[[ DATA FOR REVIEW open ]]

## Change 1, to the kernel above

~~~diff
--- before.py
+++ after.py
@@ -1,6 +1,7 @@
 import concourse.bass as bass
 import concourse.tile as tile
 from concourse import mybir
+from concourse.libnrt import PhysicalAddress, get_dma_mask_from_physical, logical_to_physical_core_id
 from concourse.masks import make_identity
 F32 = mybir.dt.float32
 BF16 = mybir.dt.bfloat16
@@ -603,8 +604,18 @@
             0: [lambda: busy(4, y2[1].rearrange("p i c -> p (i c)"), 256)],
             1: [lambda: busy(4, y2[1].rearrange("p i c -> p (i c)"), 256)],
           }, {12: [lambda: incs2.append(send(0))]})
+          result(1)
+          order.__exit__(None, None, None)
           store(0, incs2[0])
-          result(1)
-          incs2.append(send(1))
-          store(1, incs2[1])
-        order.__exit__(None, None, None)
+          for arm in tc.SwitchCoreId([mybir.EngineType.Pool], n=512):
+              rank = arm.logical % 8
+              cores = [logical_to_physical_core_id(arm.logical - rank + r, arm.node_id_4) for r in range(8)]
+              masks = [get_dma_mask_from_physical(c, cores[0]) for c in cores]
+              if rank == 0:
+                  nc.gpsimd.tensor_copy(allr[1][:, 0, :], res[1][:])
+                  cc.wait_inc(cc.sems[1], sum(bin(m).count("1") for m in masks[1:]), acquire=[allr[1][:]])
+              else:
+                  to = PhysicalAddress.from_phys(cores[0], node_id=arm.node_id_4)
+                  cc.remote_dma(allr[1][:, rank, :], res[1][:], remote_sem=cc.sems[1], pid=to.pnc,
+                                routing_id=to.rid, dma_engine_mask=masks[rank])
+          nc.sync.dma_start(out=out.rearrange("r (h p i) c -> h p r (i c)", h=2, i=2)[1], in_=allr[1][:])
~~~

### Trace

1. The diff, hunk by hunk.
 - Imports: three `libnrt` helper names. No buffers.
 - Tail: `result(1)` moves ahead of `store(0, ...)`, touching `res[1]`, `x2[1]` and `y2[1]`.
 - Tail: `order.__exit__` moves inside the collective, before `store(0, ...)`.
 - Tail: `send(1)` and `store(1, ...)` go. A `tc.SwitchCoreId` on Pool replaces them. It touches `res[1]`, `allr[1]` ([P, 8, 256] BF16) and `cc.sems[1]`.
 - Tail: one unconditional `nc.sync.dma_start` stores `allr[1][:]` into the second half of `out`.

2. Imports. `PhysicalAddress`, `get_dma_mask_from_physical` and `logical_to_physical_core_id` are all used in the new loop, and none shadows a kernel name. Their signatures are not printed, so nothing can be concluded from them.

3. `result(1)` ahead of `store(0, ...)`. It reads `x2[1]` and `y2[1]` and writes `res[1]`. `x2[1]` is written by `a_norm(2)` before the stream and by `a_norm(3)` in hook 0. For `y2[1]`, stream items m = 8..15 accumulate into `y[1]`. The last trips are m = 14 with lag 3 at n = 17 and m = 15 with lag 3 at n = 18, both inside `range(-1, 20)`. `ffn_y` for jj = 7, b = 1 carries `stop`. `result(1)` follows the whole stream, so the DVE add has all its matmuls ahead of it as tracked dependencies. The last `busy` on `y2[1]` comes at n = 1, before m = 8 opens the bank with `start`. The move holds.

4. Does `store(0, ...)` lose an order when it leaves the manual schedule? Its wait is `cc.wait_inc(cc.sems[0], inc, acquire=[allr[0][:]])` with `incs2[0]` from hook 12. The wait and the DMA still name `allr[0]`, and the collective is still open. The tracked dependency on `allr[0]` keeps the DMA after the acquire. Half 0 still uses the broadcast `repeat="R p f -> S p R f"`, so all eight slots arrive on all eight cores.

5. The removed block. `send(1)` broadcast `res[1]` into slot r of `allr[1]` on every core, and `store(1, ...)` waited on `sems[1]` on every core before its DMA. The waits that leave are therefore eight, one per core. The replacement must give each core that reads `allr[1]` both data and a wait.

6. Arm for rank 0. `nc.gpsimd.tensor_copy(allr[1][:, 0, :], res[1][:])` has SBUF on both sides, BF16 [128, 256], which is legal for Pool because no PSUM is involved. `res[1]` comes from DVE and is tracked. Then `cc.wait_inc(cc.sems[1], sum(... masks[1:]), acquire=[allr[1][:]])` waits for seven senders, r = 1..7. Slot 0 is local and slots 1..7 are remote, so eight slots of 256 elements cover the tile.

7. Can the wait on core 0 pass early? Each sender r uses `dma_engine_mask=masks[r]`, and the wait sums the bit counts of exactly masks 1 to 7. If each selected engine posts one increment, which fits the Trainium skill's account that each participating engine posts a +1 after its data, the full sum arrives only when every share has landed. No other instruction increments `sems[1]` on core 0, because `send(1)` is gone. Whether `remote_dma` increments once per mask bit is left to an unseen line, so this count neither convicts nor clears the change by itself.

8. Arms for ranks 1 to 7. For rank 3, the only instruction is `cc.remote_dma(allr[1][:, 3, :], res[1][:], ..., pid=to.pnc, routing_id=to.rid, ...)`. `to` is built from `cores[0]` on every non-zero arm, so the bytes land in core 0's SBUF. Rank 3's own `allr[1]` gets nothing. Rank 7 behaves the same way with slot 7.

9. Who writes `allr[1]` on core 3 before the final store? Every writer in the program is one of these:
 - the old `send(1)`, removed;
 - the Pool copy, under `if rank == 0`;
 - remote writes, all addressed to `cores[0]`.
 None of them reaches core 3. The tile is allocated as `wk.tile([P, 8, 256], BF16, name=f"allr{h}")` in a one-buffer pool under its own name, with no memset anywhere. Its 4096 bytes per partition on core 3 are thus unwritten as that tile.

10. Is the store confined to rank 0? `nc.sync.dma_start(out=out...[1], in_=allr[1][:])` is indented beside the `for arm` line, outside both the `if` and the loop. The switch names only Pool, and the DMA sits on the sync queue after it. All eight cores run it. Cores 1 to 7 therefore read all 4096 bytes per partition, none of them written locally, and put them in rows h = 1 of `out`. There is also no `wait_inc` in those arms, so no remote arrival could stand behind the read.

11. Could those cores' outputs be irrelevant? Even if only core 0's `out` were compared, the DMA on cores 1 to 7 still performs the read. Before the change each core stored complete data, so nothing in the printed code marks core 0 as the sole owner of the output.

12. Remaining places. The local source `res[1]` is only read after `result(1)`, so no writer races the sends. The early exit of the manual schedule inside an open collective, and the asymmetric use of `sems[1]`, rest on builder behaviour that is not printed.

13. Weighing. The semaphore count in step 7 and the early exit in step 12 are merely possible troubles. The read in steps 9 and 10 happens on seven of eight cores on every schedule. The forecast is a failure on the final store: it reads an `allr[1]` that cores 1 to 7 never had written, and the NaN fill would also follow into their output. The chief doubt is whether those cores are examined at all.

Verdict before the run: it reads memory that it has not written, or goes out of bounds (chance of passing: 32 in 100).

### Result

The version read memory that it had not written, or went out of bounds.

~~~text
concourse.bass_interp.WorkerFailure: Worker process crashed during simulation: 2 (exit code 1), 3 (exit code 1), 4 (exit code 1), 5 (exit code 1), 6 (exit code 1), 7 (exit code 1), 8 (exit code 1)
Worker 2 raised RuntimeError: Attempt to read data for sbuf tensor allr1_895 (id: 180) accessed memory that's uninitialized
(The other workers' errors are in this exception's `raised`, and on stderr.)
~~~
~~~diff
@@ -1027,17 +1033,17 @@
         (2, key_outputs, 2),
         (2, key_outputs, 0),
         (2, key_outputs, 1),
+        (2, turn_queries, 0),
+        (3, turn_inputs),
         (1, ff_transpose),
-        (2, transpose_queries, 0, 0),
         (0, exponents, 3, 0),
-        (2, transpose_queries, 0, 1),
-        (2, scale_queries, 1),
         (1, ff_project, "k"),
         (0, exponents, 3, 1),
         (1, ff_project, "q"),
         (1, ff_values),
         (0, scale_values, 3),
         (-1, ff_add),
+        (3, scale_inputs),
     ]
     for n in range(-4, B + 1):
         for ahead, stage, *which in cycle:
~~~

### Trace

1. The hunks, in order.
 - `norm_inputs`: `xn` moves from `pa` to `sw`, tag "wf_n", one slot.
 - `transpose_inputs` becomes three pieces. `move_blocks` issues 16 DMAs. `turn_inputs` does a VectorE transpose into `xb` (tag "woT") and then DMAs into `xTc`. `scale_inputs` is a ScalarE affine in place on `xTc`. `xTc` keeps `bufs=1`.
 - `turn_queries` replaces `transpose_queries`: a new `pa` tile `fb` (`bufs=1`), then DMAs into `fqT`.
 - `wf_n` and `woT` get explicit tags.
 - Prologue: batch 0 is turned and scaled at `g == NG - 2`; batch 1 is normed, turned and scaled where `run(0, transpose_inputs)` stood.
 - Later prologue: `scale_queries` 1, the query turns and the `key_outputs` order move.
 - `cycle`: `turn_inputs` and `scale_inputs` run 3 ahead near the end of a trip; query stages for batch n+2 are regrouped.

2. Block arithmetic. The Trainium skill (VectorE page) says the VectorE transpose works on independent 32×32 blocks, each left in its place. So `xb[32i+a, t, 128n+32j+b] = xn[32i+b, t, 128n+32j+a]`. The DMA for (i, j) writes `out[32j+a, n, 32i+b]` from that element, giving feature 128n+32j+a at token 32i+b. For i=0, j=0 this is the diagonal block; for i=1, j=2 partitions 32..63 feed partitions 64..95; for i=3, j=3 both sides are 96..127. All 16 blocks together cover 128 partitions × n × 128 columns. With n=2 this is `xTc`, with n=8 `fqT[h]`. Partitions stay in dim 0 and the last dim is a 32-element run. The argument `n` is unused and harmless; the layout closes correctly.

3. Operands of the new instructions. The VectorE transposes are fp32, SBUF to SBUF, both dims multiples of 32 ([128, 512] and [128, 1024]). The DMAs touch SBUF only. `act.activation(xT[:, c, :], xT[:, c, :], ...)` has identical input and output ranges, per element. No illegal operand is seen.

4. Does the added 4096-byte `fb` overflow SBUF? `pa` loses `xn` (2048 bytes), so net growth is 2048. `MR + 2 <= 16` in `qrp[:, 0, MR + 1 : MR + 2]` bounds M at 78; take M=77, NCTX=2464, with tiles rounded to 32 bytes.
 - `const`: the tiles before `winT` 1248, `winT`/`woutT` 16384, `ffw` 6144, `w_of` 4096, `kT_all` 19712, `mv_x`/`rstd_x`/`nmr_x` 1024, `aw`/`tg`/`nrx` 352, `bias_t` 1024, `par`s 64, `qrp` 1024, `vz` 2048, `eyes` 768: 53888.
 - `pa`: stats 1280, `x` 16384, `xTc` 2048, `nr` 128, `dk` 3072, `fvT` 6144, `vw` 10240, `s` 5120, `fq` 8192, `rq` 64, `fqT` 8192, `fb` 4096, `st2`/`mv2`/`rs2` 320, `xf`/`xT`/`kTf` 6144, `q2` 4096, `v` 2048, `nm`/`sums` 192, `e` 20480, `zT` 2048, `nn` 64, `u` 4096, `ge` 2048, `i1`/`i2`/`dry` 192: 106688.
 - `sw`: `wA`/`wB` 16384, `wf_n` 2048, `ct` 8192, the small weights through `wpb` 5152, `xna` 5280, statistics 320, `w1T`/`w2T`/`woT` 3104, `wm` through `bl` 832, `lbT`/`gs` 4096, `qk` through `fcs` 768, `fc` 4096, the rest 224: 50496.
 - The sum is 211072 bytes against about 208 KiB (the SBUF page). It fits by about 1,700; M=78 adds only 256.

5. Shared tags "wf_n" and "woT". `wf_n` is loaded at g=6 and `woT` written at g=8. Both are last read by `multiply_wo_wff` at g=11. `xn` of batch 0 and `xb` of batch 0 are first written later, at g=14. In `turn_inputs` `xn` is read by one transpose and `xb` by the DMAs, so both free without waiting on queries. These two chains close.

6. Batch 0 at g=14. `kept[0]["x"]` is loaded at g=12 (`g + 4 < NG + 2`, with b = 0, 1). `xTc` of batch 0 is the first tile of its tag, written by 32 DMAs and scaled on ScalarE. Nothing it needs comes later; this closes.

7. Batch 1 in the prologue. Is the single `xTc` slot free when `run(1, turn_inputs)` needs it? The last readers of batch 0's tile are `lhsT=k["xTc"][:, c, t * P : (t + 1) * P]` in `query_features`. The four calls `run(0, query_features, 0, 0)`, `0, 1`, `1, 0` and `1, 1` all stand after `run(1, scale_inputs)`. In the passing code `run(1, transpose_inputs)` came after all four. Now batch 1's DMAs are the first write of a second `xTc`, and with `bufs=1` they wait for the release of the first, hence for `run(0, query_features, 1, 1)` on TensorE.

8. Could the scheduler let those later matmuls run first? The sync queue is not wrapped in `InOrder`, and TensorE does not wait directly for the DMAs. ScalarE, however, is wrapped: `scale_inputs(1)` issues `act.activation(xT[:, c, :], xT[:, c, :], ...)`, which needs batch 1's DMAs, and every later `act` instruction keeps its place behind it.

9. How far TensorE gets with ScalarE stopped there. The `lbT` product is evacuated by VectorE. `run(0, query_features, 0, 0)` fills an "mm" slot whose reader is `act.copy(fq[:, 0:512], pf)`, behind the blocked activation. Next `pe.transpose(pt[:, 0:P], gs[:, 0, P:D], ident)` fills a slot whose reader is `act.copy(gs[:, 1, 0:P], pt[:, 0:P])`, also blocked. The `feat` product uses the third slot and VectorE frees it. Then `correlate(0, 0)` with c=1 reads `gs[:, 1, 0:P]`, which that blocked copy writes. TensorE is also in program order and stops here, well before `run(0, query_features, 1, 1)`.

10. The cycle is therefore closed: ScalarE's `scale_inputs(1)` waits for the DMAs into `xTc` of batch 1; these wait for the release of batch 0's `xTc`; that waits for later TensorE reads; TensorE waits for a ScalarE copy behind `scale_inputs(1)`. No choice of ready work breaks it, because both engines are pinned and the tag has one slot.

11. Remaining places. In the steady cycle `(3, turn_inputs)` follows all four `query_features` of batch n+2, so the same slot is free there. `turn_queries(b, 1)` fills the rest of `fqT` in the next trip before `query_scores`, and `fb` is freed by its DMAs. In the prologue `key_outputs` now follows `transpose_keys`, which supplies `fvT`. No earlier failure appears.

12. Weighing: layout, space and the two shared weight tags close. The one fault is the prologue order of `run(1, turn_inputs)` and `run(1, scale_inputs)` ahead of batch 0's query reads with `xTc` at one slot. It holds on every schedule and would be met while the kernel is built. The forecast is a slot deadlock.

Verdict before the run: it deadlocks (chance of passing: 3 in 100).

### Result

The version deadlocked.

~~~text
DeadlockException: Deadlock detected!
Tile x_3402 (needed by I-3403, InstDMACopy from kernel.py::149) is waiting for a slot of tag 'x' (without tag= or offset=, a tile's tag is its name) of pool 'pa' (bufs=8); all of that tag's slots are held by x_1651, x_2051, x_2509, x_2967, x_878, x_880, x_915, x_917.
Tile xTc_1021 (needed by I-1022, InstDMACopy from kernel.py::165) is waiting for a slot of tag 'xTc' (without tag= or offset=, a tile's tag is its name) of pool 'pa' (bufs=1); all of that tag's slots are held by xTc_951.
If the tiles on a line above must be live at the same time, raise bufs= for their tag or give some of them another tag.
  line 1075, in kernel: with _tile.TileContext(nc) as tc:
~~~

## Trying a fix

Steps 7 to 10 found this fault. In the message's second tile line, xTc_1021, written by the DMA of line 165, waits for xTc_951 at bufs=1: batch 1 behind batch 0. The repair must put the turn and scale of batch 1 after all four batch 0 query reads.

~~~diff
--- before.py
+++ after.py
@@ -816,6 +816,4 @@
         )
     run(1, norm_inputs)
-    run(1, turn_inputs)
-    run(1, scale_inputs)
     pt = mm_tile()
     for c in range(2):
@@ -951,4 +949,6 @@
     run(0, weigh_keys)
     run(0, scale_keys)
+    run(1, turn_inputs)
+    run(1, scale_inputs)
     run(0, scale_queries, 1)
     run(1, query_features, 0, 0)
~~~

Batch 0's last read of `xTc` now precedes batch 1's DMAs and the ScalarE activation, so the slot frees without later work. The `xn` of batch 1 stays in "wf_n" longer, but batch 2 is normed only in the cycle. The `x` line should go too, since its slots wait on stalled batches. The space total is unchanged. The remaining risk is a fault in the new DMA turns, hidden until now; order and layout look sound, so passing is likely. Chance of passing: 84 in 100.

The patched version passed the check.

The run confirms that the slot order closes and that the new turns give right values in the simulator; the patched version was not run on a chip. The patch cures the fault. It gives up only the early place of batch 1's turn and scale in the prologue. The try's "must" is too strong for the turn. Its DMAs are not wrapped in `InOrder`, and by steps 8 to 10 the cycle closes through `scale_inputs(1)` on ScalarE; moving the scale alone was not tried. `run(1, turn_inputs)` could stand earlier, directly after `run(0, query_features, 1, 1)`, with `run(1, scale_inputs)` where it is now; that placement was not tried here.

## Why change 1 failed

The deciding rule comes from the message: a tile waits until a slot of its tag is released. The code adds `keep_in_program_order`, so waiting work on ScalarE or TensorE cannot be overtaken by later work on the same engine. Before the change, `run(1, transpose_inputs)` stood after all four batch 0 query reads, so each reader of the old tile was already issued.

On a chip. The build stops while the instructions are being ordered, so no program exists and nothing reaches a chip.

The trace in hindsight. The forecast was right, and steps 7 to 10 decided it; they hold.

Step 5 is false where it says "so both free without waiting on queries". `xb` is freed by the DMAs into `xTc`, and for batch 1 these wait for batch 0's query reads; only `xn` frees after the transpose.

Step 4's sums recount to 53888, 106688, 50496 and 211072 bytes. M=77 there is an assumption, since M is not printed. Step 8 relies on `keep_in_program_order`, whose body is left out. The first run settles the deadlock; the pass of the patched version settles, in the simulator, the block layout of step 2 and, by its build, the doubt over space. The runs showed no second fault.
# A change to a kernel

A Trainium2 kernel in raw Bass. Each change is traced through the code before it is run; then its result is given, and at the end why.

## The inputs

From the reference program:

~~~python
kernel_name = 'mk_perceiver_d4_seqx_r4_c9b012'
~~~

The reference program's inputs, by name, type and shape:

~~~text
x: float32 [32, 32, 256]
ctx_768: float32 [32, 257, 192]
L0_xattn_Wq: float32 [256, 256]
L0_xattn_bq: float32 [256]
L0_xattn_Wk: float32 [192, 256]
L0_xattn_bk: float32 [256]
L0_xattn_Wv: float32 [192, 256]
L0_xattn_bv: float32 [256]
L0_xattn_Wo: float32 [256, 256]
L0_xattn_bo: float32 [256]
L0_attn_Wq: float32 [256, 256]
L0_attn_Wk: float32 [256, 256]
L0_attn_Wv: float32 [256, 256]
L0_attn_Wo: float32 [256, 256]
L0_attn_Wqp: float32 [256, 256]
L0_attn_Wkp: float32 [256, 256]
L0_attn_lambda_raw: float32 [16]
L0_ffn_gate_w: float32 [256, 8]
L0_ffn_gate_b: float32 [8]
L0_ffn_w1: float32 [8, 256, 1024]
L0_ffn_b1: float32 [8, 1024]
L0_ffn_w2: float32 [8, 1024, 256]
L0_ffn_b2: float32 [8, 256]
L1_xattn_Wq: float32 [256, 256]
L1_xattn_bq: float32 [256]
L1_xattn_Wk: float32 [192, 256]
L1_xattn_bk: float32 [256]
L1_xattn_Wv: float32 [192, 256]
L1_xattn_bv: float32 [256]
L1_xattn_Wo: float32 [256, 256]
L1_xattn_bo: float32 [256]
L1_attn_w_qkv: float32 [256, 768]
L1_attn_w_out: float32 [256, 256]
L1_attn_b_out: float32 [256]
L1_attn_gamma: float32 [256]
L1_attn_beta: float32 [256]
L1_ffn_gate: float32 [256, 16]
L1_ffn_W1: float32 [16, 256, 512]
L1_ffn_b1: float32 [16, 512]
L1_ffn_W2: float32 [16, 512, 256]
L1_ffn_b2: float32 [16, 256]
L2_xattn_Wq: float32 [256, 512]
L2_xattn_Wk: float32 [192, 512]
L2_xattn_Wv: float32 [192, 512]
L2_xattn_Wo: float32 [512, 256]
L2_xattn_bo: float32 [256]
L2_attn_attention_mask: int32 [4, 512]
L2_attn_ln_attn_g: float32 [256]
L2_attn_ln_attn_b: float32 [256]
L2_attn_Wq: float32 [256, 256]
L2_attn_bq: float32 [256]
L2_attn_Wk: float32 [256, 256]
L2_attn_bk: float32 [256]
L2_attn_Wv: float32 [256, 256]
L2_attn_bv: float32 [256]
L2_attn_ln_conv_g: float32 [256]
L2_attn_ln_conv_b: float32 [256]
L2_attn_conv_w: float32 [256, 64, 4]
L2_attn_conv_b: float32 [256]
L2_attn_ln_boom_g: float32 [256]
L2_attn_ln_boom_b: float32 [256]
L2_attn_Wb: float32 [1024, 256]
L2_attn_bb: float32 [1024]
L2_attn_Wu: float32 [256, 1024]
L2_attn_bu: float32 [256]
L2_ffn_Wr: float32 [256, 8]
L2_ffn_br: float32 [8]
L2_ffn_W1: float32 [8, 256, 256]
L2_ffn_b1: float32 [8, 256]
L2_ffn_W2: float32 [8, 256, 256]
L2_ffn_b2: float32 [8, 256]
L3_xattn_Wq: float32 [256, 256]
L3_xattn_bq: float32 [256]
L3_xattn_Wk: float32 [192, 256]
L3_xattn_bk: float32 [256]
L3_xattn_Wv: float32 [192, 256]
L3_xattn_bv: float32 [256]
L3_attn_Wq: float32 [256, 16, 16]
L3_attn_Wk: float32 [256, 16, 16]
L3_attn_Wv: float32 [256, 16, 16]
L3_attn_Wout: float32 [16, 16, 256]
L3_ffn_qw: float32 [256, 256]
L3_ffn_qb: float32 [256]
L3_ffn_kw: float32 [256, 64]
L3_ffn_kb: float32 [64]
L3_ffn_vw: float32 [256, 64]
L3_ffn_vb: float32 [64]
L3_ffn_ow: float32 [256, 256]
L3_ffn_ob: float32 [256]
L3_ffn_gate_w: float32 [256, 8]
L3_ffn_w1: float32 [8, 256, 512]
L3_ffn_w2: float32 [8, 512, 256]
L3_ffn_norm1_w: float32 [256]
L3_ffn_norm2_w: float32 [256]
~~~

[[ DATA FOR REVIEW closed ]]

→ ASSIGNMENT:
Look back at the entries above. Retype the line with "5. Shared tags", the line with "7. Batch 1 in", and all lines in between.

→ TASK SOLUTION:
5. Shared tags "wf_n" and "woT". `wf_n` is loaded at g=6 and `woT` written at g=8. Both are last read by `multiply_wo_wff` at g=11. `xn` of batch 0 and `xb` of batch 0 are first written later, at g=14. In `turn_inputs` `xn` is read by one transpose and `xb` by the DMAs, so both free without waiting on queries. These two chains close.

6. Batch 0 at g=14. `kept[0]["x"]` is loaded at g=12 (`g + 4 < NG + 2`, with b = 0, 1). `xTc` of batch 0 is the first tile of its tag, written by 32 DMAs and scaled on ScalarE. Nothing it needs comes later; this closes.

7. Batch 1 in the prologue. Is the single `xTc` slot free when `run(1, turn_inputs)` needs it? The last readers of batch 0's tile are `lhsT=k["xTc"][:, c, t * P : (t + 1) * P]` in `query_features`. The four calls `run(0, query_features, 0, 0)`, `0, 1`, `1, 0` and `1, 1` all stand after `run(1, scale_inputs)`. In the passing code `run(1, transpose_inputs)` came after all four. Now batch 1's DMAs are the first write of a second `xTc`, and with `bufs=1` they wait for the release of the first, hence for `run(0, query_features, 1, 1)` on TensorE.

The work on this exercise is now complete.